Nesse contexto, o Brasil não está imune, embora atento, preocupado e fazendo deveres para não ser alvo da desconfiança globalizada. As bases de nossa economia são sólidas, com equilíbrio financeiro e grandes reservas. Isso foi possível com firme determinação de medidas fiscais. E a presidente Dilma Rousseff tem sido segura e forte nessa tarefa, que vem na continuidade de governos anteriores.

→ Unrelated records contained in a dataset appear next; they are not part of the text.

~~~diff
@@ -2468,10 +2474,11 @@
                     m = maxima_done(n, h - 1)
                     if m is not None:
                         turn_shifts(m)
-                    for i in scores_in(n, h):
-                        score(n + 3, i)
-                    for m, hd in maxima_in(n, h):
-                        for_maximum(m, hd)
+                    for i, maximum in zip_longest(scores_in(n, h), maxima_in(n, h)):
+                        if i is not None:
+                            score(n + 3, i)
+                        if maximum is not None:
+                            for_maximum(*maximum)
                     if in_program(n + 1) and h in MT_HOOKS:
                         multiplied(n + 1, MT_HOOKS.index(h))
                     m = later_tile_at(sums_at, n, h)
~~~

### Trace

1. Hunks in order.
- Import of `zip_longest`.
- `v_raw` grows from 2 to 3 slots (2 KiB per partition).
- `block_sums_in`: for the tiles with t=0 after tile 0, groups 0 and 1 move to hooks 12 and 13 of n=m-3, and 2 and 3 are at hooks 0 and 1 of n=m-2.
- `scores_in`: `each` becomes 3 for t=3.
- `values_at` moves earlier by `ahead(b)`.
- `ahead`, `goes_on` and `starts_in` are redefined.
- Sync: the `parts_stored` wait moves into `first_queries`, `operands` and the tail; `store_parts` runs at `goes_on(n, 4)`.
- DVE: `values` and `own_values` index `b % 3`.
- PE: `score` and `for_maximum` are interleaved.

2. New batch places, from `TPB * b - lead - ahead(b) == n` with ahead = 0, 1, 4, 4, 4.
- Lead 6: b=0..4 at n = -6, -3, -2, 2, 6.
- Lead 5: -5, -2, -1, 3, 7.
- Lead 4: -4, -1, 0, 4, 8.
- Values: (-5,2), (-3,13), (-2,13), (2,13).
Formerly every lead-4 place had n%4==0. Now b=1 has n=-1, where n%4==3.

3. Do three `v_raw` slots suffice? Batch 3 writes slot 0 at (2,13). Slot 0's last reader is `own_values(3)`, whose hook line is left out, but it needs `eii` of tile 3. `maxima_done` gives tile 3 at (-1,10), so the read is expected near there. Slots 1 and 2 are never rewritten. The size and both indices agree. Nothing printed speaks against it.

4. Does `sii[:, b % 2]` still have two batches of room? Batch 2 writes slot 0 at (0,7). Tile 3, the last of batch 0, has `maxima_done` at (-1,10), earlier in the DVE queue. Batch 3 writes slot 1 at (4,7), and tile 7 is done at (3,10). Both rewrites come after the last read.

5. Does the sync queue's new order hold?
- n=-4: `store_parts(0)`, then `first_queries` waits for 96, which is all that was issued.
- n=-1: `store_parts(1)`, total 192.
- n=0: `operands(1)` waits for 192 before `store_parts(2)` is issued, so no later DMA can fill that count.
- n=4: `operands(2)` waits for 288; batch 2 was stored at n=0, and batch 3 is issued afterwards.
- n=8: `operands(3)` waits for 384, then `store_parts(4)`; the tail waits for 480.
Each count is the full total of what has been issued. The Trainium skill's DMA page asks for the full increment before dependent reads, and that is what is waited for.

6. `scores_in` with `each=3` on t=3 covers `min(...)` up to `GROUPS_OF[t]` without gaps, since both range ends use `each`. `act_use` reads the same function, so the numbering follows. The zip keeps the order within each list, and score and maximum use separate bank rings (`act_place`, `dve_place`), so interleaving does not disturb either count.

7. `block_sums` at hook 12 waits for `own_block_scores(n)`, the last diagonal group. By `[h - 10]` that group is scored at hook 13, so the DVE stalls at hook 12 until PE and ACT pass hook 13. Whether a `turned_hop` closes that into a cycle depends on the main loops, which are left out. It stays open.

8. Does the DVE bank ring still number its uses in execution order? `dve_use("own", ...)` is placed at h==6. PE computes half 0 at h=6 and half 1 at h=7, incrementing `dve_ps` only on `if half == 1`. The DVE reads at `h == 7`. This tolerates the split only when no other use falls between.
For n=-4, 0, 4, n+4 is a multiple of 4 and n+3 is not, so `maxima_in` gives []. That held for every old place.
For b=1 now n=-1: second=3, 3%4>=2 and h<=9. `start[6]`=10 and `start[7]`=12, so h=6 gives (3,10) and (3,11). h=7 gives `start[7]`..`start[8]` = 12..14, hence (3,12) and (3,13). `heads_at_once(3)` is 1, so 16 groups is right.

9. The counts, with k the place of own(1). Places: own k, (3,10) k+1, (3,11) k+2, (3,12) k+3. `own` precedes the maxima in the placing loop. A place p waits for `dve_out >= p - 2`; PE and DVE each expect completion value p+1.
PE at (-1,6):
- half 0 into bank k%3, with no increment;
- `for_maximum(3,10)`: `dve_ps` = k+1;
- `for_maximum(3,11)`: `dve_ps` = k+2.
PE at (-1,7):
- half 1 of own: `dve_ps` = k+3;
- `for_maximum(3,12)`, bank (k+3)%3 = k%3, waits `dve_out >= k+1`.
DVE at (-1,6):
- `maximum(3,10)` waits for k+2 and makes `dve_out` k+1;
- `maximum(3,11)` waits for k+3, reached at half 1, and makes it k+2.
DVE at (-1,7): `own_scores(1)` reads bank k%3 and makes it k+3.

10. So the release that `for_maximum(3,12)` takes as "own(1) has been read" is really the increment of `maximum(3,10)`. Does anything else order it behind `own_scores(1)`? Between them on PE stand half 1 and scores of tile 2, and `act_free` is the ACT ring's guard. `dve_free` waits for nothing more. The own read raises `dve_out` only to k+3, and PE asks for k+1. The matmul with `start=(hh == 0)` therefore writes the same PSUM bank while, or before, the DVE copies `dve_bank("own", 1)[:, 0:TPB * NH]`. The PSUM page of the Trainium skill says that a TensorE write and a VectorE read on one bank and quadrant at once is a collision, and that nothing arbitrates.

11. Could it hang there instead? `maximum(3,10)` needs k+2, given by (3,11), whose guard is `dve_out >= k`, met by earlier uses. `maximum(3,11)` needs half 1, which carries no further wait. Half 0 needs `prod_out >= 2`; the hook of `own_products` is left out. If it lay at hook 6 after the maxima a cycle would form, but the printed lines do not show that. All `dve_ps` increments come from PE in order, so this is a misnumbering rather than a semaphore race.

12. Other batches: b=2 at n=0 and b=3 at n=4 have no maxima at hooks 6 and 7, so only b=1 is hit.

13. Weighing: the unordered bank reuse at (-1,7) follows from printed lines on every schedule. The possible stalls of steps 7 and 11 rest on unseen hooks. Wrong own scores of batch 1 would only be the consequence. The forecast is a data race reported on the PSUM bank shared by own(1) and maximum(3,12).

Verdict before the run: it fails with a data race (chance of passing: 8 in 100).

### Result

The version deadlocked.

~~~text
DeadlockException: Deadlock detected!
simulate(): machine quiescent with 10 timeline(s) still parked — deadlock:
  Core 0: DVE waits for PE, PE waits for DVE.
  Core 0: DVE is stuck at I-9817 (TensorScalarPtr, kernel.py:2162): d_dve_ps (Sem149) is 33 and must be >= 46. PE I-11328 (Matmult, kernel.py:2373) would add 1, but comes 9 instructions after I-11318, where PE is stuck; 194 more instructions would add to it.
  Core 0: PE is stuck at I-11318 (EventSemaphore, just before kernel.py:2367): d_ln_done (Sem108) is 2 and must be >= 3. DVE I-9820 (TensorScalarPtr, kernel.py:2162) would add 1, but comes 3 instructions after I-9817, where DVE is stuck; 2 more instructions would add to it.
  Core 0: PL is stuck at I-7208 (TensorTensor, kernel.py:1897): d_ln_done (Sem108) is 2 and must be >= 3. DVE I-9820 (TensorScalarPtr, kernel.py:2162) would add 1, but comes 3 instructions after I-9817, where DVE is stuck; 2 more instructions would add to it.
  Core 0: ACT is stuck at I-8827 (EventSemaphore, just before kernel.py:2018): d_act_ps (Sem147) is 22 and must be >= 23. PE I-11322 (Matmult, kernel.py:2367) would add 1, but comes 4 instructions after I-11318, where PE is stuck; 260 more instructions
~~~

Há algumas regras que não podem ser abandonadas, como a de ter às mãos instrumentos capazes de nos defender. O maior deles é a estabilidade financeira, que temos mantido a todo custo. Para não dar sinais de leniência desse dever, o presidente Lula vetou a retirada do fator previdenciário.

Com o mesmo senso de dever, FHC criou a Lei de Responsabilidade Fiscal e, já na implantação do Plano Real, o Fundo Social de Emergência, pelo qual o Estado teria à mão um eficiente instrumento fiscal num Orçamento tão engessado.

É do economista Raul Velloso a revelação sobre a história da DRU (Desvinculação de Receita da União). Diz ele: "Fui eu quem desenvolveu a ideia de um mecanismo de desvinculação de receitas, chamado à época de 'fundo de estabilização'. Apresentei-a ao então ministro da Fazenda, Fernando Henrique Cardoso, que a defendeu perante o Executivo e o Congresso."

A DRU é a vacina tomada por FHC, por Lula e, agora, por Dilma contra o contágio da crise de confiança que varre as economias mundiais, e não tem nada de dar à presidente a liberdade de fazer o que quiser com o Orçamento. É um aviso à crise: "Não vem que não tem!".